Visit http://info.hotims.com/22930-173 for more information.
Apollo Physical Therapy Products (Redwood City, CA) provides therapeutic lasers with 2000-mW, 500-mW, or 250-mW laser probes that require treatment times of as little as 1 to 2 minutes. The lasers are used to treat a variety of pain syndromes, injuries, wounds, fractures, and neurological conditions. The company’s portable laser system is designed for field use or multi-office use. A Desktop Laser System for clinic environments holds two probes, allowing the user to switch from pain treatments to laser acupuncture. The Apollo 2009 Laser System enables user-controlled treatment times selectable between 10 seconds and 2 minutes and is FDA cleared.
Visit http://info.hotims.com/22930-174 for more information.
Cynosure (Westford, MA) offers an over-the-counter laser that is cleared for laser cellulite treatment and temporary cellulite reduction. The TriActive Cellulite Workstation smoothes and tones the skin anywhere on the body. The system uses a mechanical massage/ rhythmic aspiration technique that distends the skin in various directions to enhance microcirculation, thereby increasing skin elasticity and improving lymphatic drainage. Six diode lasers penetrate tissue to stimulate fibroblasts for collagen production.
TriActive also features therapeutic massage functionality for relief of muscle pain. The system can be used in combination with other therapies to enhance the outcomes of surgical and non-surgical procedures such as liposuction and dermal fillers.
Visit http://info.hotims.com/22930-175 for more information.
The FDA and Lasers
Some lasers have been cleared by the U.S. Food & Drug Administration (FDA) for medical uses. Usually, the FDA gives manufacturers general surgical clearances, but in order to promote the laser for a specific surgical procedure, manufacturers must first provide the FDA with clinical evidence that their lasers are safe and effective for that specific procedure. States regulate who can use lasers for various therapeutic procedures.
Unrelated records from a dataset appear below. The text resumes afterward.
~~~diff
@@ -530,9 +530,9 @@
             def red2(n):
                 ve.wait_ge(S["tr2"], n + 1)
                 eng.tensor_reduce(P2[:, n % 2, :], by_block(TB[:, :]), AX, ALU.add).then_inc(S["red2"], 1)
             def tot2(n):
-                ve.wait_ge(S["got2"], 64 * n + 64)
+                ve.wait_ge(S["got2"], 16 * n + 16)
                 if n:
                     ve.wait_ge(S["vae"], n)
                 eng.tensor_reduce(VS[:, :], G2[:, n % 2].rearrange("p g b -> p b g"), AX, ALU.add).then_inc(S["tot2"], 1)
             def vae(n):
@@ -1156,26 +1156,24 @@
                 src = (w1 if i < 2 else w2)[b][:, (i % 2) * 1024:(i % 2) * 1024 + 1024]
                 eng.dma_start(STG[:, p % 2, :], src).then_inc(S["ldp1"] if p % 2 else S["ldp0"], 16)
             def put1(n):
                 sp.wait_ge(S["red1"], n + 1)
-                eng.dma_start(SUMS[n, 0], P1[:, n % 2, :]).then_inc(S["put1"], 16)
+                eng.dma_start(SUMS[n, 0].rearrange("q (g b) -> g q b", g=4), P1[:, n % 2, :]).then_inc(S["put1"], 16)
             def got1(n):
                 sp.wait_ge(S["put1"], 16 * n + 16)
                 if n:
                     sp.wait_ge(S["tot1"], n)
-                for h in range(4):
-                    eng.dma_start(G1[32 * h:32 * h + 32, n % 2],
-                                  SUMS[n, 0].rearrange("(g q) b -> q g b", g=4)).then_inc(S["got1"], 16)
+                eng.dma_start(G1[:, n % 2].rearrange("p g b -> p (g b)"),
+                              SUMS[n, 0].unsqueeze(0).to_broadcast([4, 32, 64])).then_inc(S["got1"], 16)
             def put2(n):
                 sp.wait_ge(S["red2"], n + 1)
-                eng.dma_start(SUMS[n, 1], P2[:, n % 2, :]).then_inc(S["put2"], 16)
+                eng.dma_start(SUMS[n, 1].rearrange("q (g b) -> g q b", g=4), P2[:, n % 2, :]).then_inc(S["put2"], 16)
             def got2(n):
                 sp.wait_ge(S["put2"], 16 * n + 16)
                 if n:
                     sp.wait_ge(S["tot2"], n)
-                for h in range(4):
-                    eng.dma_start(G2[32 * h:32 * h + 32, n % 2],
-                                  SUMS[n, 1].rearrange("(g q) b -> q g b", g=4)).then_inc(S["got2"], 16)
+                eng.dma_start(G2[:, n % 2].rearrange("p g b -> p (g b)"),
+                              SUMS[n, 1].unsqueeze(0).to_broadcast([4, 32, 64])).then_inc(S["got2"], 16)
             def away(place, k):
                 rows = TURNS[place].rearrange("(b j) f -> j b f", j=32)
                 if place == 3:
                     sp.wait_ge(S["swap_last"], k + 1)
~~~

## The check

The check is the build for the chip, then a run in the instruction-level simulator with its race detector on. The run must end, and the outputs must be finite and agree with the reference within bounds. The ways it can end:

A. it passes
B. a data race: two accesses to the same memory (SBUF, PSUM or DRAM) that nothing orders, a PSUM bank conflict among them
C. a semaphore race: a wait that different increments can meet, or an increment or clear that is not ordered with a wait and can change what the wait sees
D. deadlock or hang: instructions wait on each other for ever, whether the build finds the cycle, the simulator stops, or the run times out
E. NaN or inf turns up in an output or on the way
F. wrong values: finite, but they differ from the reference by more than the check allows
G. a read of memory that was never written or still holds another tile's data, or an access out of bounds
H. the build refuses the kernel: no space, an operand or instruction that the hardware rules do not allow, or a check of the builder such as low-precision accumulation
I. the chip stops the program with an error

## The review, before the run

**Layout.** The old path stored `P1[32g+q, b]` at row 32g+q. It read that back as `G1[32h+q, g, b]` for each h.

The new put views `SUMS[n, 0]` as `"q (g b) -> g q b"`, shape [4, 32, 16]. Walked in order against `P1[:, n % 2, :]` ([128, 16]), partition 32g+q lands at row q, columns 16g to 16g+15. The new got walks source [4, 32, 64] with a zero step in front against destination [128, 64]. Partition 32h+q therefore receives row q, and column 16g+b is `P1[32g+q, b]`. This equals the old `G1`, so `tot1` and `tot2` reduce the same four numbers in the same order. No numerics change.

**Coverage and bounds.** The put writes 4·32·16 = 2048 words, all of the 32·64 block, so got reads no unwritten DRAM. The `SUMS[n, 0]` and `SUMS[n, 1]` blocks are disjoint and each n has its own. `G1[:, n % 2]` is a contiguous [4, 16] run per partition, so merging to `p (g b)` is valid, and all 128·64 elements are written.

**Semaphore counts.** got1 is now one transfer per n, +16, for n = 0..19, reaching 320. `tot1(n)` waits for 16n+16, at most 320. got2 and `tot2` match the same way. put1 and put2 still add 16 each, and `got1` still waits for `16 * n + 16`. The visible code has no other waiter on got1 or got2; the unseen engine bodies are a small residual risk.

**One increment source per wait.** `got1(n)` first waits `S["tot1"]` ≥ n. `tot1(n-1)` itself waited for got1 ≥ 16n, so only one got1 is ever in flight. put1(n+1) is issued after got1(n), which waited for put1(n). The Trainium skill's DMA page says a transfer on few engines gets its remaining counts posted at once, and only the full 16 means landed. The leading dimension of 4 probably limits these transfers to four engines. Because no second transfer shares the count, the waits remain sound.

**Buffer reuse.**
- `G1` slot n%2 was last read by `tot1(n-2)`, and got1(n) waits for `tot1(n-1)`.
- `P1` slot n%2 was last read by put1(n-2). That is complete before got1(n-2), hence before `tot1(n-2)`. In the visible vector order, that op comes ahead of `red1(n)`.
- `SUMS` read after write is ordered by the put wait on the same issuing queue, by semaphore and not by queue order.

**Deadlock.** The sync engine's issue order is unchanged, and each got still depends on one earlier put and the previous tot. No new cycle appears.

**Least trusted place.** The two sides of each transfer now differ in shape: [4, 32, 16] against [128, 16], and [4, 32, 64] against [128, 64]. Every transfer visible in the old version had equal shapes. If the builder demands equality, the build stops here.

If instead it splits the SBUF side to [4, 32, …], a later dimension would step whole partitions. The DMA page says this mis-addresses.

Biostimulation lasers, cold lasers, or laser acupuncture devices, were cleared for marketing by the FDA as adjunctive devices for the temporary relief of pain. All laser devices distributed for both human and animal treatment in the U.S. are subject to mandatory performance standards that specify the safety features and labeling that all laser products must have in order to provide adequate safety to users and patients. Certification of a laser product means that each unit has passed a quality assurance test and that it complies with the performance standard.